The OECD also applies its indicator tracking expertise through the OECD Action Plan on the SDGs, endorsed by the OECD Council in December 2016. It uses a unique methodology for measuring the distance that OECD countries would need to travel in order to meet the SDG targets, set with reference to the level of ambition embodied in the wording of 2030 Agenda for Sustainable Development wherever possible. Where no clear target level is indicated in the 2030 Agenda, the plan relies on international agreements and expert opinion, and on benchmarking against the top performing 10% OECD countries. The indicators were gradually expanded in coverage between 2016 and 2019, when preliminary evidence on how these indicators have changed over time was also presented (OECD, 2019[89]). They are closely aligned with those in the UN Global Indicator List drawn from OECD sources and the UN’s SDG Global Database.
As shown by this overview of work carried out in the last twelve years, the context for developing trade and environmental indicators is particularly dynamic and supportive, generating a growing set of indicators from which trade and environment indicators can be selected and refined. The current set of indicators has already proved useful to advance empirical analysis on several of the issues covered in this report. These issues often intersect at the crossroads between several broad areas of study: environmental policy tools, trade policy instruments and international competitiveness, where qualitative approaches need to be bolstered by quantitative analysis and modelling. There is considerable potential to exploit existing indicators for further analytical work. In addition, some trade and environment themes could benefit from the development of new and more precise indicators to help with policy design and evaluation (see Chapter 6).

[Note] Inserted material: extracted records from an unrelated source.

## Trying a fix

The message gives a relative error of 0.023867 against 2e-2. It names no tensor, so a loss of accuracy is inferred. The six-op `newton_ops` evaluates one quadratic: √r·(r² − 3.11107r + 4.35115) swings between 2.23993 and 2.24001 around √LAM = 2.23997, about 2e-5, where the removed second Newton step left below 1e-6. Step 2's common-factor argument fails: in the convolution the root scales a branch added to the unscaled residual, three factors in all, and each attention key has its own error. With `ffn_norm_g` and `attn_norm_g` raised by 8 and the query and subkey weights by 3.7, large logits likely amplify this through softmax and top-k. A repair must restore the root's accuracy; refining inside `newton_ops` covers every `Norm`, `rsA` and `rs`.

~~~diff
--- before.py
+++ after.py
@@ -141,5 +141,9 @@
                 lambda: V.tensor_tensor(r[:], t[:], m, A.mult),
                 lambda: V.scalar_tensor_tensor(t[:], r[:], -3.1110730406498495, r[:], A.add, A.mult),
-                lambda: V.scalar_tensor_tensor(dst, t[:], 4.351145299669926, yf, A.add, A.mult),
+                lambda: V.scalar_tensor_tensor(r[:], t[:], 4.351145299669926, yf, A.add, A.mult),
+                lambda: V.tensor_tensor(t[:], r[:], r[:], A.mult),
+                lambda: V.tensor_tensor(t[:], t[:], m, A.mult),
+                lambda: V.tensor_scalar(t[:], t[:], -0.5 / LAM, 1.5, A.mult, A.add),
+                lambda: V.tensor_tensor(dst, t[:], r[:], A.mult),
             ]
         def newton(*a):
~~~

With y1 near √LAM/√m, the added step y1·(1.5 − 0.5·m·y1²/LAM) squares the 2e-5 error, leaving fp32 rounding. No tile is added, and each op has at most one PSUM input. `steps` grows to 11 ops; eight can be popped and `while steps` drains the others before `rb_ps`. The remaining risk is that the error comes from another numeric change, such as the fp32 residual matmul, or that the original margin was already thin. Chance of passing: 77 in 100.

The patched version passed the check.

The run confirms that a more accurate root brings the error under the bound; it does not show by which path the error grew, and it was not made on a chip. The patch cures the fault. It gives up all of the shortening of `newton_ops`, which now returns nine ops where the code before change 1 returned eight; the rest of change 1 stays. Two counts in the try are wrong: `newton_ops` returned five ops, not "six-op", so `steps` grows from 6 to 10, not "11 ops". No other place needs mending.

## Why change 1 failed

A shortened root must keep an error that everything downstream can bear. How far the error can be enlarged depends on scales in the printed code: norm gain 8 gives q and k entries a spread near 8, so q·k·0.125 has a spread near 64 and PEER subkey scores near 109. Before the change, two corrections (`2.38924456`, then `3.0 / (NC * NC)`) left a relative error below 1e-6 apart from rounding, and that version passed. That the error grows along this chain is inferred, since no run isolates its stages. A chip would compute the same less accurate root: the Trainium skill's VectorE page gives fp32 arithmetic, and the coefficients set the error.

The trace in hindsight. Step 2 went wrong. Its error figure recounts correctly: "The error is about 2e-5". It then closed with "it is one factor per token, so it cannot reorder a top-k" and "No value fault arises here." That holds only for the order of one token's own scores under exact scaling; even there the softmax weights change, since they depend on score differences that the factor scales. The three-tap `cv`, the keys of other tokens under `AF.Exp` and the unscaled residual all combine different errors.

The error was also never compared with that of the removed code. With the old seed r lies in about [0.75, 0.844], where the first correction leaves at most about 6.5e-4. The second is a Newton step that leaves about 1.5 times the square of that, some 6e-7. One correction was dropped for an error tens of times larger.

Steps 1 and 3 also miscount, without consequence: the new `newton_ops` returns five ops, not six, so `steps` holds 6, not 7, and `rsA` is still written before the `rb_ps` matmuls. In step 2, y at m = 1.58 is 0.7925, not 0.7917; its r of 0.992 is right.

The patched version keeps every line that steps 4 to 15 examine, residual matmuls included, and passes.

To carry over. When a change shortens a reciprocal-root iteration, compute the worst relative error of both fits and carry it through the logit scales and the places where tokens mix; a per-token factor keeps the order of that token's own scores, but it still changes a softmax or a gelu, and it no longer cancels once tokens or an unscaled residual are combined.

COMPETITIVENESS AND THE POLLUTION HAVEN EFFECT
The JWPTE’s interest in the effect of environmental measures on competitiveness dates back to its inception. It completed empirical research as early as 1993 on the pollution haven effect, i.e., whether increasing the costs of polluting through environmental policies incentivises industries to relocate to countries with laxer environmental regulations or to source inputs from these countries. The last fifteen years have seen this issue pushed up the trade and environment agenda by more ambitious unilateral environmental policies and goals. In particular climate change mitigation policies, adopted or envisaged, have repeatedly been the focus for concern that unilateral measures to reduce GHG emissions could penalise domestic firms, especially those that are energyintensive and exposed to competition from countries with lower levels of regulation.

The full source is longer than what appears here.